Apesar dos muitos defeitos, lobbies ou limitações que possamos apontar aos Óscares, Globos de Ouro ou outros prémios, estes têm o mérito de, por vezes, contribuírem para que grandes filmes possam ter o público que merecem - e a que dificilmente chegariam de outra forma. "Uma Separação" é um desses casos e tem somado, desde o ano passado, uma invejável colecção de distinções.

 

Em algumas situações a ideia de que os consensos são perigosos até é útil e prudente, mas o filme do iraniano Asghar Farhadi rapidamente nos envolve numa atmosfera que, além de nos prender durante duas horas, deixa eco nos dias seguintes.

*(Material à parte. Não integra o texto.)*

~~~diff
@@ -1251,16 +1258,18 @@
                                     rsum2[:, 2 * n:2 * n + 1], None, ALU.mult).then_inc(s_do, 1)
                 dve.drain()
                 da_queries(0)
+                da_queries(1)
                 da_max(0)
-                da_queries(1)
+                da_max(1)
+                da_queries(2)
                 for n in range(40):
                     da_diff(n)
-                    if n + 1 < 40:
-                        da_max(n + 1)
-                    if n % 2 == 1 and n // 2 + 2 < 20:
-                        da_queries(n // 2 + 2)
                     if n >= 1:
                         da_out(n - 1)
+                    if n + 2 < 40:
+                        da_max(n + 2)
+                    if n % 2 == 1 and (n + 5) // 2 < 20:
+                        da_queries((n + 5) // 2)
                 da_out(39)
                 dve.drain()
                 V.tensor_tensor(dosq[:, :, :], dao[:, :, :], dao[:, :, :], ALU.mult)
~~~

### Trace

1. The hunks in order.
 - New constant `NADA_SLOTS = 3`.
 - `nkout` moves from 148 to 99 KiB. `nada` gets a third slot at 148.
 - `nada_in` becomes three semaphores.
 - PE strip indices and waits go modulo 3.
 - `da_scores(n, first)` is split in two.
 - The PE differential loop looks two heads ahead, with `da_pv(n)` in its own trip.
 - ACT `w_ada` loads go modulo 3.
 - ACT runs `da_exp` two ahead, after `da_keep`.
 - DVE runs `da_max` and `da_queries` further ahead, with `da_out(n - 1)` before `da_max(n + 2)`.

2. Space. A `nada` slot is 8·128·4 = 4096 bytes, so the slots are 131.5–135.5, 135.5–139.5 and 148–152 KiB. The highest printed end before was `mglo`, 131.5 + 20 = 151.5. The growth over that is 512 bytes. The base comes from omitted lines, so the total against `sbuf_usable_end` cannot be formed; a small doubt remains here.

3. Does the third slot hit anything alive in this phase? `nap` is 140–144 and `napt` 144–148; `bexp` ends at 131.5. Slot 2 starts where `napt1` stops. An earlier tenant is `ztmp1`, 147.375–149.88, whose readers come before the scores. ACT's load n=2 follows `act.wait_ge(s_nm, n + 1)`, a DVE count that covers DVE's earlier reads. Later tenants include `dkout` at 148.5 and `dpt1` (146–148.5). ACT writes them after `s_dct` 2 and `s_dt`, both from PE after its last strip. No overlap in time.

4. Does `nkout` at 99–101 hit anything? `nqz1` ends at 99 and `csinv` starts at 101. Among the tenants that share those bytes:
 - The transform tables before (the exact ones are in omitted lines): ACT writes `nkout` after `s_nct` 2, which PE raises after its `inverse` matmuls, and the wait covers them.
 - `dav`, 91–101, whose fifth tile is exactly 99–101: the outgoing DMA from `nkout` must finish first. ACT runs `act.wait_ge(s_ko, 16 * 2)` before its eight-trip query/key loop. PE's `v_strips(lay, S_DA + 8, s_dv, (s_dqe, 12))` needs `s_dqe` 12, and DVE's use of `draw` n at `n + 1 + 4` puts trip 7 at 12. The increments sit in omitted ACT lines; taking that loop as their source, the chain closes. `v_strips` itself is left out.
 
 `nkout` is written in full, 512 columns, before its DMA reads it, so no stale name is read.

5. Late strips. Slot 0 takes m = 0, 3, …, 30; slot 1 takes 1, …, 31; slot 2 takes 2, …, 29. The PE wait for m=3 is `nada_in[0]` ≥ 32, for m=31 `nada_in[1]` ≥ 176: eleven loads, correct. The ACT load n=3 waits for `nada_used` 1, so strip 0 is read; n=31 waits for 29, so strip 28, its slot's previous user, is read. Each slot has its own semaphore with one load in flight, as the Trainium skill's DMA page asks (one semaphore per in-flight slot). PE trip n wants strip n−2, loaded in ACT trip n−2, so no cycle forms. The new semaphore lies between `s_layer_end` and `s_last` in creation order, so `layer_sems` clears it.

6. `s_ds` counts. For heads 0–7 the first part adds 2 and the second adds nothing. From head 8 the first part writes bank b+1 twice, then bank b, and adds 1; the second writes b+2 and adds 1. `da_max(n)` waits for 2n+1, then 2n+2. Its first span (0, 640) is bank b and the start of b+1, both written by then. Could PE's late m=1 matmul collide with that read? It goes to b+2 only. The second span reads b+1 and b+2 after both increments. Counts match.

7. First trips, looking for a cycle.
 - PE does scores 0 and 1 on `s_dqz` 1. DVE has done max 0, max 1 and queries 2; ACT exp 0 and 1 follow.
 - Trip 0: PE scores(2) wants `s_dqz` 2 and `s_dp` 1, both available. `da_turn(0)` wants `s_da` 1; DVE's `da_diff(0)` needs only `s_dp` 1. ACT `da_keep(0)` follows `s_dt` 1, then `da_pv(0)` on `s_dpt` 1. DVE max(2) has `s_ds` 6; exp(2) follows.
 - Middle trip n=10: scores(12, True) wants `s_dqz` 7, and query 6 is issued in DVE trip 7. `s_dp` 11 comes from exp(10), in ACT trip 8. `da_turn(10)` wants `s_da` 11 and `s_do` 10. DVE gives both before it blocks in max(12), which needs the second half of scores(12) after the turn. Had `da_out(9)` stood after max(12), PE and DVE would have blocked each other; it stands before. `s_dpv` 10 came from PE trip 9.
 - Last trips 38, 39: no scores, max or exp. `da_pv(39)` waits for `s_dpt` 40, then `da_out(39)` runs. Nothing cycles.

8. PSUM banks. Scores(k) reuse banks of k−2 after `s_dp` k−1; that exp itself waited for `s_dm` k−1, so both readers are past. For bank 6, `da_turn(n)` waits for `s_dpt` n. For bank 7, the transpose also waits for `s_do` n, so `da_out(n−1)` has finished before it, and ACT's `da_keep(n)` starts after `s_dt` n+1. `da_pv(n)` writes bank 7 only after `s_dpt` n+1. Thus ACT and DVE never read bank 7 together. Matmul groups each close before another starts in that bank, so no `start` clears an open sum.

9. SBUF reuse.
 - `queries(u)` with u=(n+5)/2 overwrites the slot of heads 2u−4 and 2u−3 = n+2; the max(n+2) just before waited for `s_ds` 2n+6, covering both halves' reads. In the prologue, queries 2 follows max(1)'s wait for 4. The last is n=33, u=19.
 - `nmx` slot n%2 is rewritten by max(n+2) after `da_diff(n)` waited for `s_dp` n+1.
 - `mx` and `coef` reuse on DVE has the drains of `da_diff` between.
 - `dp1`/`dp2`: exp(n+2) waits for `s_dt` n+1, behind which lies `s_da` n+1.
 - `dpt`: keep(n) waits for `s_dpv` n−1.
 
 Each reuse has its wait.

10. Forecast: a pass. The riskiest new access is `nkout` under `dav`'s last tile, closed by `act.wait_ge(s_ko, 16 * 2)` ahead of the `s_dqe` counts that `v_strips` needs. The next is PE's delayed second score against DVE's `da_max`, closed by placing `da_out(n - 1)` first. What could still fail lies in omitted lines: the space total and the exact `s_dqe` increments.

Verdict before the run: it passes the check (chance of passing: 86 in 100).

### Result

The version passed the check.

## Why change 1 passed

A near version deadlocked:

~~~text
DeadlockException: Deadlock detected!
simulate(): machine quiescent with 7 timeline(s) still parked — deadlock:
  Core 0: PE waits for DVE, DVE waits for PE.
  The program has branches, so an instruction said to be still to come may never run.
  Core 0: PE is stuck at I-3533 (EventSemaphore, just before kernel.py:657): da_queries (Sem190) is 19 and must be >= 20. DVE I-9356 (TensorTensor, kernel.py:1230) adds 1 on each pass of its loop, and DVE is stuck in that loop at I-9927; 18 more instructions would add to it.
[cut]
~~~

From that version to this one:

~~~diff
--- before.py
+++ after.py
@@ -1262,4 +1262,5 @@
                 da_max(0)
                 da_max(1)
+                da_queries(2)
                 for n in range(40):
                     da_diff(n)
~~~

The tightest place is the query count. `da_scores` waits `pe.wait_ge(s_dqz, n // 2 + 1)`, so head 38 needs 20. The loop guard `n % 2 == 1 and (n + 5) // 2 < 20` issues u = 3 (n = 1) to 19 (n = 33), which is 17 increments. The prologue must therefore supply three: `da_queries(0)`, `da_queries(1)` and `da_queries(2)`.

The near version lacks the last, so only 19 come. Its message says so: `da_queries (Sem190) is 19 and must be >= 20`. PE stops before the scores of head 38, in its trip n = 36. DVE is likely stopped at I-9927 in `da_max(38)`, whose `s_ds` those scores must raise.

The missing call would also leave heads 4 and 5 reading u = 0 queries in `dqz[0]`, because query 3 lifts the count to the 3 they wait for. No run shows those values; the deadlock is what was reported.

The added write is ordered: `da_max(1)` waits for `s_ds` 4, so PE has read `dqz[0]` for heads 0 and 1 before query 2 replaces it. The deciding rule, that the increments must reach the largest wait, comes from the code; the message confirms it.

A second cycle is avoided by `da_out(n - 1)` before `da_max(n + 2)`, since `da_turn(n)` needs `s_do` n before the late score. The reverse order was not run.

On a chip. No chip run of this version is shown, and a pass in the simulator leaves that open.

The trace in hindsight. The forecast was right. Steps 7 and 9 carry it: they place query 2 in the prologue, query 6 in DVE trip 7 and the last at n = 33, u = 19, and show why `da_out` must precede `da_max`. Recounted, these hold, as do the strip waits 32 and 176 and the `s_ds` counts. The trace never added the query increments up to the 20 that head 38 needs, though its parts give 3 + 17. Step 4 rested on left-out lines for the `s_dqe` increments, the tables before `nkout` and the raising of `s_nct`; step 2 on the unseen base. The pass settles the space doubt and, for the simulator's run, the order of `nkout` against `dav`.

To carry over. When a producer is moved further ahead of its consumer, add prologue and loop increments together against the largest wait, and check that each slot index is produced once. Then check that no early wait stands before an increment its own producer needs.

Seria por isso uma pena que este drama familiar plausível, justo e inteligente como poucos, simultaneamente complexo e acessível, passasse ao lado de muitos.

 

Quando a narrativa ameaça cair nos moldes do filme de tribunal - afinal, a acção parte de um divórcio -, o realizador troca-nos as voltas, aproveitando as muitas viragens e revelações para ir mergulhando mais fundo nas personagens. E se para elas a viagem emocional e moral vai sendo cada vez mais inquietante, também não saímos ilesos quando nos revemos ou imaginamos em encruzilhadas comparáveis - que Farhadi sabe trabalhar sem cair em juízos de valor (e são tão tentadores), dirigindo um elenco nada menos do que irrepreensível e comovente.

Nesse aspecto, o facto de "Uma Separação" se desenrolar no Irão é apenas um pormenor, porque mesmo com as especificidades jurídicas, culturais, políticas ou religiosas, o seu apelo e intensidade têm passagem garantida em qualquer fronteira - até nas de prémios habituados a distinguir os suspeitos do costume.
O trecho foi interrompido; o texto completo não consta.